L’incidenza delle neoplasie maligne ovariche presenta una distribuzione geografica, con tassi più elevati nei paesi sviluppati come Europa (10.1/100.000) e Nord America (8.7/100.000) rispetto ai paesi africani (4.0/100.000) e al sud-est asiatico (6.2/100.000).
Nel 2020 in Italia sono registrate circa 5200 nuove diagnosi di cancro dell’ovaio. Entro il 2030 la stima è di 5756 nuovi casi.
Fattori di rischio ed eziologia
Sono stati individuati diversi fattori – ambientali ed endogeni – di rischio legati allo sviluppo del carcinoma ovarico. Tra i fattori ambientali è stata descritta un’associazione con l’esposizione di asbesto e talco, con l’abuso di alcol, fumo, obesità e una dieta ricca di grassi. Tra i fattori endogeni, quelli di natura endocrina svolgono un ruolo nell’incidenza del carcinoma ovarico, come ad esempio nulliparità, infertilità, gravidanza ritardata, età, menarca precoce, menopausa ritardata, terapia ormonale sostitutiva a base di estrogeni, pregresso tumore mammario, endometriale o colico.

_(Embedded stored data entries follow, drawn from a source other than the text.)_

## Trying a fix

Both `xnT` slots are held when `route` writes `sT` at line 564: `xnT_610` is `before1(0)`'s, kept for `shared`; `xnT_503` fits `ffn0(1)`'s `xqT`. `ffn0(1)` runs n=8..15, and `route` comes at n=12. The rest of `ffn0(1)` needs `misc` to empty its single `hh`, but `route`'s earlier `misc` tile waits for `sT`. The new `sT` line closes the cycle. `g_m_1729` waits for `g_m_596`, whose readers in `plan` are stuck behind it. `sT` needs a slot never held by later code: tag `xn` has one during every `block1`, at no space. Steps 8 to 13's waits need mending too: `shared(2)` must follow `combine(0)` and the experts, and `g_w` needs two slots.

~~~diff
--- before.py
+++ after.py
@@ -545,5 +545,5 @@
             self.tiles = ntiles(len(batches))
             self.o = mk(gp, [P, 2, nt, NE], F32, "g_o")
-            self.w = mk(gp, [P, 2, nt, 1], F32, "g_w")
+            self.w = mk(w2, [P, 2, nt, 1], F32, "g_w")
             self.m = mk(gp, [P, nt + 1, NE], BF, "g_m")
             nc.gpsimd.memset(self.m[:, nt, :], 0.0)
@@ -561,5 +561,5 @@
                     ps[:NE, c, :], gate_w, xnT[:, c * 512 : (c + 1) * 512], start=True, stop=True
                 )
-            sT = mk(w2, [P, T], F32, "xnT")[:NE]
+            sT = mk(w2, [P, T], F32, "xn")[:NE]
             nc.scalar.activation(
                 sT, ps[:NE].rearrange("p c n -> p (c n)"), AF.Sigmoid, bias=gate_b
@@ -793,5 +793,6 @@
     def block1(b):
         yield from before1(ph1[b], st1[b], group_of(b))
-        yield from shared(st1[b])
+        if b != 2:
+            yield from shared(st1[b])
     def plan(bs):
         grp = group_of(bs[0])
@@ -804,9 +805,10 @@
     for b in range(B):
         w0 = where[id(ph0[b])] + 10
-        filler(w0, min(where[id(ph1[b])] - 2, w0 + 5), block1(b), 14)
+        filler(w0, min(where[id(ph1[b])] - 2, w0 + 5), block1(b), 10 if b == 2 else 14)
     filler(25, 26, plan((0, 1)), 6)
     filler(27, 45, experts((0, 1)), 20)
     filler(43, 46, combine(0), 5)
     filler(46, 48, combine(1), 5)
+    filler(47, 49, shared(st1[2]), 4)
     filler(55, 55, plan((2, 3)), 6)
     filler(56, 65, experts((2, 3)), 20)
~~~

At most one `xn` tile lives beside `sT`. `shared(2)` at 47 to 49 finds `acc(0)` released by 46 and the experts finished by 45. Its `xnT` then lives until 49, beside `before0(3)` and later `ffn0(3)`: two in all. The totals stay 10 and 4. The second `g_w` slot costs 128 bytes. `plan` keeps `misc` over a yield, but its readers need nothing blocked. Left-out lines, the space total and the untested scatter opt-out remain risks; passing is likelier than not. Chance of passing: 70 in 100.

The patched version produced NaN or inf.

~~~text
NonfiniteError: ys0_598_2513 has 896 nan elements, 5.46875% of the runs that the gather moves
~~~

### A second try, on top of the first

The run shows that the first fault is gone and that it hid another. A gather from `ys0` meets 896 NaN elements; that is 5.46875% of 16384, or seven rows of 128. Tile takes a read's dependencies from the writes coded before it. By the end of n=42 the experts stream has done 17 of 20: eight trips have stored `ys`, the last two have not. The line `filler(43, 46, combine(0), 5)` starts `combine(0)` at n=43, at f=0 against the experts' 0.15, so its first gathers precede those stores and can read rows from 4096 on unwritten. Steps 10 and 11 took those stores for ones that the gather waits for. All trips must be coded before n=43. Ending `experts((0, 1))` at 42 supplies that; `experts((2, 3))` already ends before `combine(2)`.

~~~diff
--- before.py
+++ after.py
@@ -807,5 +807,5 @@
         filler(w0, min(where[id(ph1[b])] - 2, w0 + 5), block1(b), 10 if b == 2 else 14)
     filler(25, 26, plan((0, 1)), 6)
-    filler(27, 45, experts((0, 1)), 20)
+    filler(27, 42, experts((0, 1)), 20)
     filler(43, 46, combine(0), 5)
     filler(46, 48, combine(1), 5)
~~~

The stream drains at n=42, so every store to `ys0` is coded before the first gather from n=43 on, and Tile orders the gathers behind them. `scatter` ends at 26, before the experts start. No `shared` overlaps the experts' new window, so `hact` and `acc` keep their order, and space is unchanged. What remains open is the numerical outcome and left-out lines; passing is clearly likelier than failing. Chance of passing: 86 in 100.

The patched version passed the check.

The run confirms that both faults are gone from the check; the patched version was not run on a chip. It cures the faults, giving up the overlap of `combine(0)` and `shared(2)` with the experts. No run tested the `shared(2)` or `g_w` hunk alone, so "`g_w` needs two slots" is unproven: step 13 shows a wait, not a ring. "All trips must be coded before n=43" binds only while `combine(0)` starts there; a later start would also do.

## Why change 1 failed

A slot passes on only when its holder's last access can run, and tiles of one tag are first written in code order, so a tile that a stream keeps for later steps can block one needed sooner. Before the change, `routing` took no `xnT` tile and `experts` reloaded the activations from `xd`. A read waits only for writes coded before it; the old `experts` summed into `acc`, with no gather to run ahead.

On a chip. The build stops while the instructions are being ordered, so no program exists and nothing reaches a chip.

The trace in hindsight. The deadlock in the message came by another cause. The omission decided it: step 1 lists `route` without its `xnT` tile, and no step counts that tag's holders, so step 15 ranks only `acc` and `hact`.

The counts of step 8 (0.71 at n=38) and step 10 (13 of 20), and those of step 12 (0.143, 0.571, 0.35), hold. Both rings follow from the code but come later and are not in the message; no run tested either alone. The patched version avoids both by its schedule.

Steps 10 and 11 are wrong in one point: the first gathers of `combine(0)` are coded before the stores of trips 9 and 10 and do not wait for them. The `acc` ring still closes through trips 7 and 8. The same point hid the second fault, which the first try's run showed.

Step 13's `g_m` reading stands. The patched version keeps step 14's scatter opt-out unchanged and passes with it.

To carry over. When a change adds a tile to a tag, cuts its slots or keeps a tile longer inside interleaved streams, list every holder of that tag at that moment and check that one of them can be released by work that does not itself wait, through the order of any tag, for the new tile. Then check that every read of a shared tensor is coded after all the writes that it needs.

Non per ultimo un’anamnesi di tumore ovarico in un familiare di primo grado aumenta il rischio d’incidenza di questa neoplasia. A tal riguardo, studi di popolazione hanno evidenziato che le pazienti affette da carcinoma ovarico presentano quali fattori di rischio principale la trasmissione ereditaria di varianti patogenetiche costituzionali dei geni BRCA1 e BRCA2 (BRCA, Breast-ovarian cancer syndrome), la cui mutazione predispone a una maggiore probabilità di sviluppare tumori ovarici, ma anche mammari e più in generale altre neoplasie.
Sintomatologia
Il carcinoma ovarico rappresenta ancora oggi uno dei “big killers” tra le neoplasie. La prognosi spesso severa associata a questo tumore è attribuibile a diversi fattori, tra cui il fatto che in stadio precoce, il carcinoma ovarico è spesso asintomatico. Inoltre, nella maggior parte delle donne con tumore ovarico, la neoplasia si presenta con una sintomatologia aspecifica come ad esempio la dispepsia, senso di tensione addominale, sensazione precoce di sazietà, dolore da ritenzione di gas, lombalgia e così via. Solo in seguito, quando il carcinoma ovarico è in stadio avanzato, i sintomi diventano più dettagliati e si manifestano tipicamente con dolore pelvico, anemia, cachessia e gonfiore addominale causato dall’aumento di volume dell’ovaio o alla formazione di liquido ascitico.
Screening
L’assenza di strategie di screening validate che consentano di eseguire una diagnosi precoce della malattia (fatta eccezione per le donne con mutazioni in BRCA1 e BRCA2) rappresenta spesso uno dei motivi di fallimento nel trattamento del carcinoma ovarico, la cui diagnosi è formulata il più delle volte occasionalmente, durante i routinari controlli ginecologici.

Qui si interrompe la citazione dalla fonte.